While the data centre covers the fixed costs, the crypto business provides upside when markets turn. In that model, Galaxy’s cost of capital across both businesses falls because each one de-risks the other. The crypto business doesn’t need to generate enough margin to survive a downturn on its own. It can help the business stay afloat, as it did in Q1 2026, if it just covers its variable costs. The data centre can work independent of token prices, as it gets its demand from hyperscalers rusing to lock up computing power.

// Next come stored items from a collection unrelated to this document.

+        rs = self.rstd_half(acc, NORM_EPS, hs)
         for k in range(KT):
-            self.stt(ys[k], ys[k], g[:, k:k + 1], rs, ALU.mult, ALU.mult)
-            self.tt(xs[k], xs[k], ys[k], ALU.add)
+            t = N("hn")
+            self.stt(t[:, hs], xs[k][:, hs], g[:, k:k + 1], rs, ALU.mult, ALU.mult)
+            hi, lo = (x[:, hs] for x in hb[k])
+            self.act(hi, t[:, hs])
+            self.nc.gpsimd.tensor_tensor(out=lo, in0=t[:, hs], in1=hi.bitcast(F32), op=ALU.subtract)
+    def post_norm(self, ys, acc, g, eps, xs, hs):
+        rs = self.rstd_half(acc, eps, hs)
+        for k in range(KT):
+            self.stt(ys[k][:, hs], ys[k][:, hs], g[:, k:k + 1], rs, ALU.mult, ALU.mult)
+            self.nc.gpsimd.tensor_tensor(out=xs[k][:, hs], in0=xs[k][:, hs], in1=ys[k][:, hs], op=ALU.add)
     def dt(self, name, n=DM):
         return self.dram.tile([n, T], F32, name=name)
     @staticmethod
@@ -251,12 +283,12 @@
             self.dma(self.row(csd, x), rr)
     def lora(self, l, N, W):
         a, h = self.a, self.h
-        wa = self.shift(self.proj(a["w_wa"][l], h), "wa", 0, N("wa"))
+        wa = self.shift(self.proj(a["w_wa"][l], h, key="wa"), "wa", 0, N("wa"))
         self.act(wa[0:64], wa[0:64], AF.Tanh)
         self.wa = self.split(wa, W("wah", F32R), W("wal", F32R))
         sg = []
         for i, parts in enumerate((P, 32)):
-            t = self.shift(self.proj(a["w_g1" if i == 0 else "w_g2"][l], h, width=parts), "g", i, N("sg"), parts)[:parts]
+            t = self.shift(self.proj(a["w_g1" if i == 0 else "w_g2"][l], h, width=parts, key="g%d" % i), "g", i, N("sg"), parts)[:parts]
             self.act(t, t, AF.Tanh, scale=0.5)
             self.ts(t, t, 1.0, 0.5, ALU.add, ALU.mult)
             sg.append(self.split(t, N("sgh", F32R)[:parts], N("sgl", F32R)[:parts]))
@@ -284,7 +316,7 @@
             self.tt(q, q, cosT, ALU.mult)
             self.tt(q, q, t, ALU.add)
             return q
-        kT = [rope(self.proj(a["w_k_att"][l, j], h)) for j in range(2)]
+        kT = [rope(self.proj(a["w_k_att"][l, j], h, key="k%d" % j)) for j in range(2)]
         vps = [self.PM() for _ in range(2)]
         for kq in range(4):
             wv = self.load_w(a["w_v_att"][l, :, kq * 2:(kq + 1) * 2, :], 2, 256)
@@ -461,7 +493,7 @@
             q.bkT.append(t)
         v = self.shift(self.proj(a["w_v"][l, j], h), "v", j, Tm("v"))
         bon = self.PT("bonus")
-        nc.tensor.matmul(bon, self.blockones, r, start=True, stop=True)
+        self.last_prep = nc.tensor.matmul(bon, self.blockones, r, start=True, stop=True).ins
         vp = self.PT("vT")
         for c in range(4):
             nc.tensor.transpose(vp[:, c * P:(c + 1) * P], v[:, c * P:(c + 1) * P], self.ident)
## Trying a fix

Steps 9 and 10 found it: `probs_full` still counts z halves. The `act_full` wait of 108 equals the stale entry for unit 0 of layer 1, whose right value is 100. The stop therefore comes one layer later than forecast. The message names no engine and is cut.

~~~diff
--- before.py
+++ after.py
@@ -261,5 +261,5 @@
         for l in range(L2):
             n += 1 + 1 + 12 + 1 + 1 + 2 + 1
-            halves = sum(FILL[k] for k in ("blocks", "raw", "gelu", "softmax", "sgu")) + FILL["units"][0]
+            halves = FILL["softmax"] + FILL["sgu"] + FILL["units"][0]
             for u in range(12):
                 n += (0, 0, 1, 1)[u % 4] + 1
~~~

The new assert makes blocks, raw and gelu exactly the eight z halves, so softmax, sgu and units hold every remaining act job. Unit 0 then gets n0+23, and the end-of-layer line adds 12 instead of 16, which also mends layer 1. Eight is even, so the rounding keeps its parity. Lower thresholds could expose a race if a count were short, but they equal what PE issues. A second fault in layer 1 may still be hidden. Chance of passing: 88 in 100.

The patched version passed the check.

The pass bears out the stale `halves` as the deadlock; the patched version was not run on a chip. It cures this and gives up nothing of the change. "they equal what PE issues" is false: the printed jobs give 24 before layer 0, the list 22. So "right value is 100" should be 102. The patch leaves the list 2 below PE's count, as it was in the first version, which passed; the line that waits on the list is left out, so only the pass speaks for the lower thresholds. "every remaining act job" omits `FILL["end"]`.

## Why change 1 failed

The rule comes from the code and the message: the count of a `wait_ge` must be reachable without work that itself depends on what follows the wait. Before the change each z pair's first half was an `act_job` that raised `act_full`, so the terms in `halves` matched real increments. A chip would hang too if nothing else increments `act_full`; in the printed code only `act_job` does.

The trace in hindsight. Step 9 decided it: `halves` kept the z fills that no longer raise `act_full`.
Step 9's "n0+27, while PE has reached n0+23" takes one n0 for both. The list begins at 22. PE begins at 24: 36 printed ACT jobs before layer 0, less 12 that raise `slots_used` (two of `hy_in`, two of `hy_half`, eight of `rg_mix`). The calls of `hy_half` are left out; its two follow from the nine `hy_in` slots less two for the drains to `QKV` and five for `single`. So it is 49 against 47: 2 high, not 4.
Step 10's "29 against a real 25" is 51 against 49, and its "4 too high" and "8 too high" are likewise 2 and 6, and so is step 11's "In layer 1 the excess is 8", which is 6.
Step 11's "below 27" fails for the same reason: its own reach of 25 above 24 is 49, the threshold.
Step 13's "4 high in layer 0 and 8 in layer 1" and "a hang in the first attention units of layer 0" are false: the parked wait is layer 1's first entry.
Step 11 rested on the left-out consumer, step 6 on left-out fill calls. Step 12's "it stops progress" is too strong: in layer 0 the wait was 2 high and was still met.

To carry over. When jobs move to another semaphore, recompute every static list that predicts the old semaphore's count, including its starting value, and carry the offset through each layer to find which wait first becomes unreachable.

But sharing balance sheet with a cash-generating crypto business gives Galaxy flexibility to self-fund early-stage development costs and move faster on new sites than a standalone data centre startup could.
None of this is conclusive. It’s the first quarter that gave signs of decorrelation as an observation. For it to be a pattern, the thesis needs to hold across the next 2-3 quarters.
What cannot be debated, though, is that the structure Galaxy is building is in the right direction. While its data centre business offers high-margin, contracted, predictable income, its trading segment offers low-margin, high-volume, cyclical crypto trading.
Three more quarters like this one, and Novogratz says he’ll celebrate.
That’s it for this week’s quantitative analysis. I will be back with the next one.